Unexpectedly, a cast of primitive superstitions he believed long forgotten revealed themselves in the forefront of his imagination. He smiled nervously to himself, drew rueful breath, and shook his head. Silly. Nonetheless, there was something about the Smolensky (and the answering crack of a twig) that caused him to wonder whether the place affected Arkady in the same way. After all, here they were, in a cemetery thronged with the Petersburg dead, a cemetery that had been built on the agonized bones of all those who had perished in hauling the city up from the marsh, and a cemetery whose perimeter was this very night ringed by their living and disendowed descendents—the desperate and the diseased—here they were, and Arkady was pausing unconcernedly to piss on an unknown headstone. One thing for certain: these ornate Old Believer crosses seemed to afford purchase only to the weeds. More places to bind and swathe.

He reached the crossroads and stood waiting. He often paused here on his way into town, by the main track down which the hearses came, day after day, followed always, he had noticed, by that stubborn delegation of white-haired women, forever in black, forever wailing, as if there were not time enough left in the world to get all the mourning done. But how quickly the generations forgot: his own father’s father, Henry had hardly known, and his great-grandfather not at all, no more who he was than where he was from. In so many brief years we become strangers to our own blood.

His pocket was vibrating.

Someone was trying to call him. No: there was a text message on his phone. Grisha. He thumbed it open. In Russian: “Your sugar bitch is dead.”

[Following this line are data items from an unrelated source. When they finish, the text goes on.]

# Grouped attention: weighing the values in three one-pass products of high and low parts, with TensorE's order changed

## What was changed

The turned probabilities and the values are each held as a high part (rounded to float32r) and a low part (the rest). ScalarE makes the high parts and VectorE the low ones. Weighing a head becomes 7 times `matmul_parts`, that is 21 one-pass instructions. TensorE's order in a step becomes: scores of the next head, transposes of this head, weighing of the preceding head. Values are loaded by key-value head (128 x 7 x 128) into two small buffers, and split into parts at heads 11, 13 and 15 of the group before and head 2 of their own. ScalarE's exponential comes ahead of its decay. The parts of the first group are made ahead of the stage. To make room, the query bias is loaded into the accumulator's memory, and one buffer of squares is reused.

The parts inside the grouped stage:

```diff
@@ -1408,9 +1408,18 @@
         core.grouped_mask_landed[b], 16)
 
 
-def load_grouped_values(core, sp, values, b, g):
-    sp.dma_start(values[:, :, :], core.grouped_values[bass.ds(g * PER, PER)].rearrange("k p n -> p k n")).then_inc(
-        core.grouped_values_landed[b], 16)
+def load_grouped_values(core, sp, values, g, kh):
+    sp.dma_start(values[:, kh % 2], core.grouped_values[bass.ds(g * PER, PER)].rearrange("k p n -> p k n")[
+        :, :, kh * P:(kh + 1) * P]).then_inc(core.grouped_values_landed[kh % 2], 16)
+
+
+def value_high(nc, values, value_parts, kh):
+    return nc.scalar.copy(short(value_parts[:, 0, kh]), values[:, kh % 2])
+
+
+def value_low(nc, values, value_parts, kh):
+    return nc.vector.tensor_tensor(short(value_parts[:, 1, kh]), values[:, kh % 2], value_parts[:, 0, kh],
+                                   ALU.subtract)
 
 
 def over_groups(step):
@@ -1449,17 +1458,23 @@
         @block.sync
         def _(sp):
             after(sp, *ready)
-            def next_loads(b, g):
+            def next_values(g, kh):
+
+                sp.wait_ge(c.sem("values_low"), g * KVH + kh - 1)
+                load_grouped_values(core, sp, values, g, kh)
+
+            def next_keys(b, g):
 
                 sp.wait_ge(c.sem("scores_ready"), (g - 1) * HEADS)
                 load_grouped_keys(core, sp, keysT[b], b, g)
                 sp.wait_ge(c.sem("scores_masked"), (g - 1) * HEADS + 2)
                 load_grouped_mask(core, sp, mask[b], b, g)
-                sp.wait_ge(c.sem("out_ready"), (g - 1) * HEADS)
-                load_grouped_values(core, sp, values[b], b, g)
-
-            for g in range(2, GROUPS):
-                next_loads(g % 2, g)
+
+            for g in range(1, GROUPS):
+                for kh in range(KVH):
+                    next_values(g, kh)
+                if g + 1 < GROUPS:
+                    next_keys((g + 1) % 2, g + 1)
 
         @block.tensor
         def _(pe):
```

But in the time it took for him to turn and look for her son, he made the decision not to tell Arkady. Not until after the concert.

7

The Double Life

Ten-thirty in Petersburg. Seven-thirty in London. And the worst night of his life was squatting black and heavy in the shabby courtyard outside. He sat motionless in the window of Yana’s mother’s apartment, his face a picture of mute and frozen shock, staring out like some child marquis on the place where they had lately guillotined his mother. Opposite his vantage, the locksmith was closing up on the ground floor and the builders, two brothers from Belarus, worked with naked bulbs suspended from naked joists in the room above. A cat held mangy station at the bottom of the adjacent stairs, its back to the bags of sand. He continued to hold the phone in its cradle. Isabella would call back any moment and he would suddenly become animate again, everything would start over, everything would race and swerve and dart and fall. Yana’s mother was due to return from her gathering of special supplies. After their surreal trip to the hospital, Yana had gone back to the CCCP Café. But she would be home soon too. As would Yana’s brother, Arytom, carrying his endless manuscripts and proofs.

Gabriel let it ring once. His focus seemed to journey in from far away; his head lowered a moment, and abruptly he had the handset to his ear and he was back in the storm and swell of the present.